Cognitive buffer hypothesis - large brains allow animals to adaptively mount quick, flexible behavioural repsonses to frequent or unexpected environmental change
36
What are proposed reasons for the evolution of flexible cognition?
* **Social intelligence** hypothesis (playing politics!) * **Cultural intelligence** (social learning and retaining socially shared knowledge) * **Technical intelligence hypothesis** (tool use, extractive foraging) * **Ecological intelligence** hypothesis (better diets, and remembering whether food is) * **Variable environments** hypothesis (copying with unpredictable environments)
37
What are primary vs secondary sexual characters?
Primary sexual characters are essential for reproduction, secondary sexual characters are not. Secondary sexual characters are usually the outcome of sexual selection
38
What is trivers parental investment theory?
Mating systems are determined by how much parental investment is required for successful raising of offspring.
39
What is intra-sexual selection?
Competition among members of the same sex for access to the opposite sex. This most commonly takes the form of male-male competition.
40
What is inter-sexual selection?
Choices by one sex among members of the opposite sex. Females are usually the choosier sex. (Note: “intra-” means within, and “inter-” means between.)
41
Define male-male competition
Males compete with each other in many ways to maximize reproductive success.
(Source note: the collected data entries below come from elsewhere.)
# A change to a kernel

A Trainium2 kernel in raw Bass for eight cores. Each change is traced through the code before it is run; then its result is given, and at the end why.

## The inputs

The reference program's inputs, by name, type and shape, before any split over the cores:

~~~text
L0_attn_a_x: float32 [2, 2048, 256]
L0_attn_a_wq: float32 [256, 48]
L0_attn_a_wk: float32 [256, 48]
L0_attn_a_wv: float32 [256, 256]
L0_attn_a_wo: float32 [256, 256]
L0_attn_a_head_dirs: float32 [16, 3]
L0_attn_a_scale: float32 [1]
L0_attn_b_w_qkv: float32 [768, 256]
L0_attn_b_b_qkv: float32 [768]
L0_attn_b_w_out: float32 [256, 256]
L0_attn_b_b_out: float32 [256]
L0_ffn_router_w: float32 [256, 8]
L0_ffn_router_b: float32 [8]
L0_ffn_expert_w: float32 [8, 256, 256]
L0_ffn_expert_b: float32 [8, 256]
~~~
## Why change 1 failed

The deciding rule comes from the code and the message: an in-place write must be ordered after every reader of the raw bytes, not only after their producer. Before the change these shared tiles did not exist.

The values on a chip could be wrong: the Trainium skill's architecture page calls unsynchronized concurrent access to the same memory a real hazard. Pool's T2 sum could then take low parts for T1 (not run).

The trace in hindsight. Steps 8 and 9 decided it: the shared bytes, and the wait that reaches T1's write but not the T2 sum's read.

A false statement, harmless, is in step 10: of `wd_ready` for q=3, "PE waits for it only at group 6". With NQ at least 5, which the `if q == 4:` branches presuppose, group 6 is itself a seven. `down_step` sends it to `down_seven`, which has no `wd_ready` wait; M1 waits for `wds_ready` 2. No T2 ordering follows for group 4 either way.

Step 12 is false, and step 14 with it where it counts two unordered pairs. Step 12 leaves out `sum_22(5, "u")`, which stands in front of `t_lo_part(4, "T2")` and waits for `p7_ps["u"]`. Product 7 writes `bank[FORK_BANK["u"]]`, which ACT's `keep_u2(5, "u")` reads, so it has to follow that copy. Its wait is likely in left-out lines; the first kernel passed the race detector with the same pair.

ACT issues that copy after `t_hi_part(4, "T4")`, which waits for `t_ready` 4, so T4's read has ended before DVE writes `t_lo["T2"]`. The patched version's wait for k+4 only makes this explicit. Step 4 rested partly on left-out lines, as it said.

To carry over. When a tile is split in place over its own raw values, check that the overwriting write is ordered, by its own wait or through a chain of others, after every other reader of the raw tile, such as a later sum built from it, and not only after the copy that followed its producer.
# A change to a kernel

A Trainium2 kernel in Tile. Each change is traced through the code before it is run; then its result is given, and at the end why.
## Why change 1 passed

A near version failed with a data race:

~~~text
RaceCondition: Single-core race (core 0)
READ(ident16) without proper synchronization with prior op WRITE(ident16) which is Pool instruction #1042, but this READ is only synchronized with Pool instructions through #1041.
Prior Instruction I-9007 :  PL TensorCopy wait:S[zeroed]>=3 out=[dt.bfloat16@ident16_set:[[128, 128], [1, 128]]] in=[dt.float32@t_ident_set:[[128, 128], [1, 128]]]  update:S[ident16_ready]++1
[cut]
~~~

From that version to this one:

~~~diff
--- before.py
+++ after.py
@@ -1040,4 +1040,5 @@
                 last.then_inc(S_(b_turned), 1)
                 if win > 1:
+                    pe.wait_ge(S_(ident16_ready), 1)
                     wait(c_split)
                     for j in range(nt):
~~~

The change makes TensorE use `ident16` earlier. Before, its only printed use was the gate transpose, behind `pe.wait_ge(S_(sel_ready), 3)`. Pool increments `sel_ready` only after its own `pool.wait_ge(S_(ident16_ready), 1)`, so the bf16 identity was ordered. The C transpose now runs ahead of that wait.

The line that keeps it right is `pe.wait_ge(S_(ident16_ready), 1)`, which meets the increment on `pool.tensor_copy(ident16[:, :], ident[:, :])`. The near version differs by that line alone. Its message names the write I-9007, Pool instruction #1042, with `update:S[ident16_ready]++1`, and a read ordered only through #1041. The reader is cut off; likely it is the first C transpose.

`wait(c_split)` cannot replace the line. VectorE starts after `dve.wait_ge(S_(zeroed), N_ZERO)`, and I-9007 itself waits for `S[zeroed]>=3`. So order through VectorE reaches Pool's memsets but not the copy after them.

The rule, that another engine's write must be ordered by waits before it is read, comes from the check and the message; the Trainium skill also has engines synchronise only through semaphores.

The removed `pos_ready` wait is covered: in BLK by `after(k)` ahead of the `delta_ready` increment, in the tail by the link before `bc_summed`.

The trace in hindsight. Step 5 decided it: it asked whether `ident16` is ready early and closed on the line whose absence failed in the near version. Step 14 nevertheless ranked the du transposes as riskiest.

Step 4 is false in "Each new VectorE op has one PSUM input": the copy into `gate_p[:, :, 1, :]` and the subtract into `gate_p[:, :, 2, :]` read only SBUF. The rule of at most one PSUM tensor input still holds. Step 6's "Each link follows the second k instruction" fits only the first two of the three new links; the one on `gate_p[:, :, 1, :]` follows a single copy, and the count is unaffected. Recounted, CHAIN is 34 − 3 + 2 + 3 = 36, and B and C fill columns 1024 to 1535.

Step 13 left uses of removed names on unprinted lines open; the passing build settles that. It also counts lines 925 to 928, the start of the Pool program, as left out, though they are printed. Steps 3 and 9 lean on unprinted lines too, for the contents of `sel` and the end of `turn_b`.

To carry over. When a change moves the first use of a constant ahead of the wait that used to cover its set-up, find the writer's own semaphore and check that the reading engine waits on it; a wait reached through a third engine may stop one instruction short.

Eg: red deer males are selected to be large and have weapons to enable fighting for access to females.
42
Define female choice | of resources or parental care
Females may choose among males on the basis of resources that they have to offer, and therefore clearly benefit from being choosy. For example, hummingbirds pick males dependent on the quality of their territory, and female house finches prefer brighter males, who are better at providing parental care.
43
Female choice of ornamented males? | why
Females often prefer males with extravagant displays, for example male peacocks. The question of what females gain by such choices has been one of the most controversial in evolutionary biology.
44
What are some reasons females might choose ornamented males?
**Good genes** indirectly choosing males with the best genes as they need to survive with crazy traits **Attractive genes** by choosing a showy male, a female's sons may inherit showiness and so enjoy a high reproductive success e.g. runaway selection with tail length in widowbirds **Can be a combo of both**
45
How can females be subject to sexual selection?
* **Genetic correlation**: conspicuous female traits have evolved as a genetically correlated response to selection on males * **Direct selection**: selection that directly favours conspicuous female traits * **Female contest competition** * **Male mate choice** * **Mutual mate preferences**: various combinations of choosiness in the two sexes are possible, depending on costs and benefits.